Grupo Salinas
- Type: Mexican conglomerate
- Industry: Sports, automobiles, internet, media
- Founded: 1906 (as Salinas y Rocha)
- Founder: Benjamín Ricardo Salinas Westrup; Joel Rocha;
- Headquarters: Tlalpan, Mexico City, Mexico.
- Area served: Worldwide
- Key people: (CEO); Ricardo Salinas Pliego
- Number of employees: 110,000 (2020)
- Website: www.gruposalinas.com

= Grupo Salinas =

Mexican corporate conglomerate

Grupo Salinas is a corporate conglomerate formed in 2001 by several Mexican companies. The group consists of TV Azteca, Grupo Elektra, Telecosmo, and Italika. Each of these companies operates independently with its own management and board of directors.

==History==
The origin of Grupo Salinas begins with a store called Salinas y Rocha founded in 1906 in Monterrey. It was founded by businessmen
Benjamín Ricardo Salinas Westrup and Joel Rocha.

In 1950, Grupo Elektra began as a radio factory. Two years later, the company began manufacturing television sets and increased its workforce to 70 employees. Elektra began selling products directly to consumers in 1954. In 1957, Elektra retail stores incorporated credit programs. By 1968, Elektra had 12 stores in the region and by 1987, 59 stores. Elektra Group was listed on the Bolsa Mexicana de Valores, the Mexican Stock Exchange, in 1993.
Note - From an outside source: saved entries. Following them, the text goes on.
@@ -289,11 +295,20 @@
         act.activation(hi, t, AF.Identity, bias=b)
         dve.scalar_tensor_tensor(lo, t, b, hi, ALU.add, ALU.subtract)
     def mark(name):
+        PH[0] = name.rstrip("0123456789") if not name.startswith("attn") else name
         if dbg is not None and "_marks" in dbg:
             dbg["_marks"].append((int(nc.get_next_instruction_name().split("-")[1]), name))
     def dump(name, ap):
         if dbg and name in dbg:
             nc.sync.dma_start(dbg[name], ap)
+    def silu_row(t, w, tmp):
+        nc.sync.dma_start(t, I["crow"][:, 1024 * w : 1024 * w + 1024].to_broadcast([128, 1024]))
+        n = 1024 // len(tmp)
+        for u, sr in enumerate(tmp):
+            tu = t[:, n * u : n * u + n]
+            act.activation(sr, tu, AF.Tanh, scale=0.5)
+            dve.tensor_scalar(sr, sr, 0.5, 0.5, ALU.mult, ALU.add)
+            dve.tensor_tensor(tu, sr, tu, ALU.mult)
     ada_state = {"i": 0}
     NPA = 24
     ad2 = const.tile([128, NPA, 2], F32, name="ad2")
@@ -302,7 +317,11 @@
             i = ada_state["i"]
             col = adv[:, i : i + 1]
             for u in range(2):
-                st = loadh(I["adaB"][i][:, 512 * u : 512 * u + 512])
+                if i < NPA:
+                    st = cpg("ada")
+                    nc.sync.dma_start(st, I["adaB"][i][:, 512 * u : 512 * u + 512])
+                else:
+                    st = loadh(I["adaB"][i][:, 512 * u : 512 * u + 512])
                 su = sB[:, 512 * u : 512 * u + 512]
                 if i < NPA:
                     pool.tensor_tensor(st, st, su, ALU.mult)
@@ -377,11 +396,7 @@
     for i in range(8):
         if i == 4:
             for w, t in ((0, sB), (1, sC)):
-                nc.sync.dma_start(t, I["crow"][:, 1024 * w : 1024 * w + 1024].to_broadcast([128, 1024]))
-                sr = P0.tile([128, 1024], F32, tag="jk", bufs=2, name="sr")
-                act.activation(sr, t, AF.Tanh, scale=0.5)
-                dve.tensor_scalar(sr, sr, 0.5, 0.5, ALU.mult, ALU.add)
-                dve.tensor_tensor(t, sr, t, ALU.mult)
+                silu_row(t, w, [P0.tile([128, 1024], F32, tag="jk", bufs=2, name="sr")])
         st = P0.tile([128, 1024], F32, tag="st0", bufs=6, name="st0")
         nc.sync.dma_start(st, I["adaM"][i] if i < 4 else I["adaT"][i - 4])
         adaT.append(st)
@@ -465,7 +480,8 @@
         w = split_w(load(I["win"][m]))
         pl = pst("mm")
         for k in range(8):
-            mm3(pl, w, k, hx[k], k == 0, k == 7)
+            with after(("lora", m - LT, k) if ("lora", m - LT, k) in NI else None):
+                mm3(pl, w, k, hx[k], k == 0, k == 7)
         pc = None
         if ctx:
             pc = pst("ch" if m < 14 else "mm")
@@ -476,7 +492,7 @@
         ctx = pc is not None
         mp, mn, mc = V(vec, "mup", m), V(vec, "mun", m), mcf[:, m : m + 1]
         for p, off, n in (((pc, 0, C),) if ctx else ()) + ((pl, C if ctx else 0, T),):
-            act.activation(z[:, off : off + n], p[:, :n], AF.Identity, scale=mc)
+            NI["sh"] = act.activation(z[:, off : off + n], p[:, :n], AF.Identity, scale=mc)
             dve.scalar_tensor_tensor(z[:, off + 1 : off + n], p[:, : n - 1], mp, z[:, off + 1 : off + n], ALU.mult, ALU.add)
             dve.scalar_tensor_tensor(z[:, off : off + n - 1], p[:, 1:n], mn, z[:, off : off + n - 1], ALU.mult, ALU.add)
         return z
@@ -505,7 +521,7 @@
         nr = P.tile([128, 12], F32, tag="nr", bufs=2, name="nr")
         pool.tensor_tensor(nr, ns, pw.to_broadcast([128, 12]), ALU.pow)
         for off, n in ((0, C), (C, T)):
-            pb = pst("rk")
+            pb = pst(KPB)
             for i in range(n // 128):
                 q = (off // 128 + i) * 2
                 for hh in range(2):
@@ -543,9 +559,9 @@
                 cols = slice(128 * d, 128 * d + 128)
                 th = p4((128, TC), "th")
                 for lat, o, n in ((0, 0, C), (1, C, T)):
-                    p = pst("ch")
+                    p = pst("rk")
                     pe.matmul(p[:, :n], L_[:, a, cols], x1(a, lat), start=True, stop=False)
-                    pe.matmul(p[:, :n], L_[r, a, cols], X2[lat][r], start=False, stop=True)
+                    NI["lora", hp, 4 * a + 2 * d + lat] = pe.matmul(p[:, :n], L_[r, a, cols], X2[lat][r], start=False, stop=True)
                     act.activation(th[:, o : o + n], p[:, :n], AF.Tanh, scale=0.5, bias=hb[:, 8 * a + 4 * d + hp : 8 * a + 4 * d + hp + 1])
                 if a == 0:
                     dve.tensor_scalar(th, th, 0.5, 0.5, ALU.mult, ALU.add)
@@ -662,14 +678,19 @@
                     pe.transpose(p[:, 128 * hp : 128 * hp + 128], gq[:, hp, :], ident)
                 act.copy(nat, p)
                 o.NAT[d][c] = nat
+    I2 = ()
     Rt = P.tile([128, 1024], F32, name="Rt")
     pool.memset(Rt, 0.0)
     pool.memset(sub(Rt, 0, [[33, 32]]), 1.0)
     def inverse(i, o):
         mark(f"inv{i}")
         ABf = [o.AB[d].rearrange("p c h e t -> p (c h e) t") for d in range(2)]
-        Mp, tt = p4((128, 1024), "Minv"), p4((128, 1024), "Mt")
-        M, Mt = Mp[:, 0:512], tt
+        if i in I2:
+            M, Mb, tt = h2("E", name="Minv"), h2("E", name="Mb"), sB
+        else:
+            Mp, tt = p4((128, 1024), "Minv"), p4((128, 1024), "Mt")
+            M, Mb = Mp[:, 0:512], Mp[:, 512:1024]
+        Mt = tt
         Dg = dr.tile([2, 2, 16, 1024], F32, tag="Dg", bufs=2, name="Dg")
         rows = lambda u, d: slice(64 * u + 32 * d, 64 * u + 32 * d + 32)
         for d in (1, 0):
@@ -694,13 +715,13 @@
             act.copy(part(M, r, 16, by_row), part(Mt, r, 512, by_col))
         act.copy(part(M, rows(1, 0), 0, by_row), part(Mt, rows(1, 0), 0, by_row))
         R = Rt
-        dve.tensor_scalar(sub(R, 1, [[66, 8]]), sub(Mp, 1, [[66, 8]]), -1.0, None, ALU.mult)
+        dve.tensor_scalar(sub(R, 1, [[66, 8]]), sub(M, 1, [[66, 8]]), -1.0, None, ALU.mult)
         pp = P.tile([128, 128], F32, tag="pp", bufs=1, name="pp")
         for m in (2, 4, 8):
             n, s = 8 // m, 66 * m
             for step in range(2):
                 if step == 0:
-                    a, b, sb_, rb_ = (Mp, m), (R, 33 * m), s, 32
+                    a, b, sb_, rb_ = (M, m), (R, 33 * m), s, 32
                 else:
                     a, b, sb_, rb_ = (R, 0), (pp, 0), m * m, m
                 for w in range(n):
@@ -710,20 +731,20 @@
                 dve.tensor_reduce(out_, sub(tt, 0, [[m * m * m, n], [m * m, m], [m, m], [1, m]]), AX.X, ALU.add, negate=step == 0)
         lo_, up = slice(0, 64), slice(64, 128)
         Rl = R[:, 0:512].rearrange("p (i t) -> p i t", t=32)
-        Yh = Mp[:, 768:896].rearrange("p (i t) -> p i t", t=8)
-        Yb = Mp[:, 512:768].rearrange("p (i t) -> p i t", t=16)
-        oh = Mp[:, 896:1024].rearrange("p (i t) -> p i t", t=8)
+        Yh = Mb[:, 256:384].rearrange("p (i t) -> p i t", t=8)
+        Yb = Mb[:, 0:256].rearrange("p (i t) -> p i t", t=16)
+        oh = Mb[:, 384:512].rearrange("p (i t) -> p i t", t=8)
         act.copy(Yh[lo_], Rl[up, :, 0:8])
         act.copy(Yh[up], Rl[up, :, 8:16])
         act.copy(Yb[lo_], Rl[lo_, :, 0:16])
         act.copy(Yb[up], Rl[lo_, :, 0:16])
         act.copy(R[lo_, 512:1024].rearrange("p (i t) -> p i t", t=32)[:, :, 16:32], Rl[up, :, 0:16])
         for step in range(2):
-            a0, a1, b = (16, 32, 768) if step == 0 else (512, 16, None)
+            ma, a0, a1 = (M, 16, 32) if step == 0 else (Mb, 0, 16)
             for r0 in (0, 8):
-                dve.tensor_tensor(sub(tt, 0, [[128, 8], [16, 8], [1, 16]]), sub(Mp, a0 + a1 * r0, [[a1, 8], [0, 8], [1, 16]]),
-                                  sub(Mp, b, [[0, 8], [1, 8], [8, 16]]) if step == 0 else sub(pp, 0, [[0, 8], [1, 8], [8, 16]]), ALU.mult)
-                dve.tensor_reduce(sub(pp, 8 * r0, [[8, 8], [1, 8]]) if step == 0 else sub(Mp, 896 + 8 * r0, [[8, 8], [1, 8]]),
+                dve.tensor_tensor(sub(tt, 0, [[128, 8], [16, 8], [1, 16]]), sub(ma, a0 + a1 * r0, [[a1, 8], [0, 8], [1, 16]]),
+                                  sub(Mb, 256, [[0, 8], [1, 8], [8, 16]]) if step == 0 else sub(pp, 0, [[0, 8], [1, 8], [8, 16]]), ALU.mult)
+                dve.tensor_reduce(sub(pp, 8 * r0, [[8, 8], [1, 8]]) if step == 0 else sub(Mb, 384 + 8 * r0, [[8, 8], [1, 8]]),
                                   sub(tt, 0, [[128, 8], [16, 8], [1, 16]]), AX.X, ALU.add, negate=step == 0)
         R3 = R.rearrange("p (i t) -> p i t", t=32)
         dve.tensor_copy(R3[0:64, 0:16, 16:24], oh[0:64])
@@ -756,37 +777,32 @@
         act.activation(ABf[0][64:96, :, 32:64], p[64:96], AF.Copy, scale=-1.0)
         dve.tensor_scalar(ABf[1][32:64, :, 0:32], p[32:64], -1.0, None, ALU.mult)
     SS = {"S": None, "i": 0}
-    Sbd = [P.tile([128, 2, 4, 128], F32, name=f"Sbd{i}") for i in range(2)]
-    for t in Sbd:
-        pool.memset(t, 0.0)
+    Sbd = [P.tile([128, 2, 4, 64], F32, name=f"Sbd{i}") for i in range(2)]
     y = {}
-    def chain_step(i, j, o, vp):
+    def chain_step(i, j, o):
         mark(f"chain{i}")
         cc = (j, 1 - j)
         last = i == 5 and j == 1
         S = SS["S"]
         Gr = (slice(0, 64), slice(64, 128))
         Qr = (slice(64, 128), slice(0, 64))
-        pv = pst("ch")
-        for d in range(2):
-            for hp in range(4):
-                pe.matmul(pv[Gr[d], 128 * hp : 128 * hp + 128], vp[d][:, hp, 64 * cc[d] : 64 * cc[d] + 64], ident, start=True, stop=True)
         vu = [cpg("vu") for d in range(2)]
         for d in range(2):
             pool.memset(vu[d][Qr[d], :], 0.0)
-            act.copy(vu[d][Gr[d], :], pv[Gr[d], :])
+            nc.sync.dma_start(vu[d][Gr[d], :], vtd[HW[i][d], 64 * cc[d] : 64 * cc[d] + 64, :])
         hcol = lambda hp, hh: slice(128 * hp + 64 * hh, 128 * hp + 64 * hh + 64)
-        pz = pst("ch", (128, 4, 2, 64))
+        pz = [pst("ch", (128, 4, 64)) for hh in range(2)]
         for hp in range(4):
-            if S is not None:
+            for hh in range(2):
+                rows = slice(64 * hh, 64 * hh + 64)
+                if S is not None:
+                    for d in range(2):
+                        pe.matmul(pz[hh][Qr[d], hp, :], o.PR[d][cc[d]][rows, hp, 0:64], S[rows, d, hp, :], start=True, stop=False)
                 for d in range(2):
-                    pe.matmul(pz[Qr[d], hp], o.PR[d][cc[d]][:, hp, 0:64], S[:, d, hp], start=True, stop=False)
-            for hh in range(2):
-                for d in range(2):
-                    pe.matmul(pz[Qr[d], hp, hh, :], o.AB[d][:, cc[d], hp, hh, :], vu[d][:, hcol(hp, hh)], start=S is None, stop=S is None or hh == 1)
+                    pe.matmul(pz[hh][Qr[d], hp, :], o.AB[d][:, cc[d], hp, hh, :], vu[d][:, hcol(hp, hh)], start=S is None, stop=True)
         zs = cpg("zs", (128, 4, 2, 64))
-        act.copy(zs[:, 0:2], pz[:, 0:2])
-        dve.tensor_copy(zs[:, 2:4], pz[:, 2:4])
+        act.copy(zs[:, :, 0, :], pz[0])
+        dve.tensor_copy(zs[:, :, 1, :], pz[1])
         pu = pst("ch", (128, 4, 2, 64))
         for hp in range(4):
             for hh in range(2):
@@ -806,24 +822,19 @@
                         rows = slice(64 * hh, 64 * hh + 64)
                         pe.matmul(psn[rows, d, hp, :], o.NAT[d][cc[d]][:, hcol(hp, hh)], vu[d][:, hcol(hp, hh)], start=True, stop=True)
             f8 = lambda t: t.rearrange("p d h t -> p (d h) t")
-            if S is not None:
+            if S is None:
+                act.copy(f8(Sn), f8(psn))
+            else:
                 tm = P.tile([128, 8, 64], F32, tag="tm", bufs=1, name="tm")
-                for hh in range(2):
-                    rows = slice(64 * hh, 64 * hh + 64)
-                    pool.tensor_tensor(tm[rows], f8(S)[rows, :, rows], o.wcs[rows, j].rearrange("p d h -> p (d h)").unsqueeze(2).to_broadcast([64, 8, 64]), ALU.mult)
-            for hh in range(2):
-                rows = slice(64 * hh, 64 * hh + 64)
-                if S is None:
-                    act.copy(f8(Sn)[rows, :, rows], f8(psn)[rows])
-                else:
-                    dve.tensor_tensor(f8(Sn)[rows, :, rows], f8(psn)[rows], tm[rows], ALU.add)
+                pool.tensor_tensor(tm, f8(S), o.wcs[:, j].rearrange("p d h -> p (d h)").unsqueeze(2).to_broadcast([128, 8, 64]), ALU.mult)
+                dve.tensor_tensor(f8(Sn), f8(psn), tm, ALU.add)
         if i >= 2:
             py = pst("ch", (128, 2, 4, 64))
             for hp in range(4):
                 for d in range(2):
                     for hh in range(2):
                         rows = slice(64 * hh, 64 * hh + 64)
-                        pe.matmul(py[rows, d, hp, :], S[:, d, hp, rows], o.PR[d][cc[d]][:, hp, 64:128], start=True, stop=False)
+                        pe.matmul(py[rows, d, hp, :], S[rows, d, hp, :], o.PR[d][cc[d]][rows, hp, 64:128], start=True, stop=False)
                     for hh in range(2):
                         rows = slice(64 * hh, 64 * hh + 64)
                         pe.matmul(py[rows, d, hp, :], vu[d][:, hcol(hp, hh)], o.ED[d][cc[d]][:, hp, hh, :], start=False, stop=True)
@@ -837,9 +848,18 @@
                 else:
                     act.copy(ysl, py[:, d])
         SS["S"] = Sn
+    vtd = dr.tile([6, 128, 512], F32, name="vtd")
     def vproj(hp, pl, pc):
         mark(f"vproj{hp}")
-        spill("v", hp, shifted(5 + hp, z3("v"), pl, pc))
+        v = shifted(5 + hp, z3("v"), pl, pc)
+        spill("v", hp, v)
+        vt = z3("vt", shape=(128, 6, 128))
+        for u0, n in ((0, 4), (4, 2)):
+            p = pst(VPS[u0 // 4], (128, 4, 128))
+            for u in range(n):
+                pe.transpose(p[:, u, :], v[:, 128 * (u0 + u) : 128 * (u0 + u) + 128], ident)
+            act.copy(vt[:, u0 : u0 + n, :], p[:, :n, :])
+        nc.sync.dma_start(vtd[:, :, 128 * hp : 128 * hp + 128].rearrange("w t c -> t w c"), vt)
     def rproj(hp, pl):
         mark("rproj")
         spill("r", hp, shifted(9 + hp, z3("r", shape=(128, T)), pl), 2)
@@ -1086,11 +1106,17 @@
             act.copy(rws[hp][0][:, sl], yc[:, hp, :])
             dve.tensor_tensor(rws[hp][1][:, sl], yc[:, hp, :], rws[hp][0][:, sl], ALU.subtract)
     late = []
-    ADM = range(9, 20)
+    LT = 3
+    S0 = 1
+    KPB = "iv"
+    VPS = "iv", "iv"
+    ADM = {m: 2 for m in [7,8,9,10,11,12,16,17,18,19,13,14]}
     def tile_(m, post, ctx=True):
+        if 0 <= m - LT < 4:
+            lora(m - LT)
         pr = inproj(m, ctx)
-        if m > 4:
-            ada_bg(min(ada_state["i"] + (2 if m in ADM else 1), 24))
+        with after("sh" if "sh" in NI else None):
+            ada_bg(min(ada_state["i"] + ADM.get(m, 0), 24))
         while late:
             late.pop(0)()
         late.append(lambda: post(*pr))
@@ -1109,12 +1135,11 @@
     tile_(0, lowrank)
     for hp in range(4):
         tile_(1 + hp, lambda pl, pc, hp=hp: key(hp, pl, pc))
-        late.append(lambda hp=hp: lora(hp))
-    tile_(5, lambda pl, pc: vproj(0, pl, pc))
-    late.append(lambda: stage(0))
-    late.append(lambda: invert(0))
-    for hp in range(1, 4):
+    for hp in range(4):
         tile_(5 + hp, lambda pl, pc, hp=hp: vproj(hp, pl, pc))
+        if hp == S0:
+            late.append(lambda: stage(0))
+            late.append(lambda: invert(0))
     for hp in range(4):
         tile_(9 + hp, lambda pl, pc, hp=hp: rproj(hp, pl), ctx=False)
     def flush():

In 1993, Grupo Elektra bought the Imevisión government television network and renamed it as TV Azteca. The network went public with an initial public offering on the Mexican and New York stock exchanges in 1997.

In 2012, Grupo Elektra acquired payday lender Advance America for an estimated US$780 million.

In 2003, Grupo Salinas purchased the telecommunications company Iusacell and the mobile phone company Unefón. Iusacell was sold to AT&T in 2014, and was later rebranded as AT&T Mexico. Unefón was also sold to AT&T Mexico.

In March 2019, Grupo Salinas made an investment of an undisclosed amount in OneWeb, a company developing and fielding a satellite internet constellation to deliver broadband internet services. The total raise was to help build out the operational system following a successful first launch of technology that had been under development since 2015.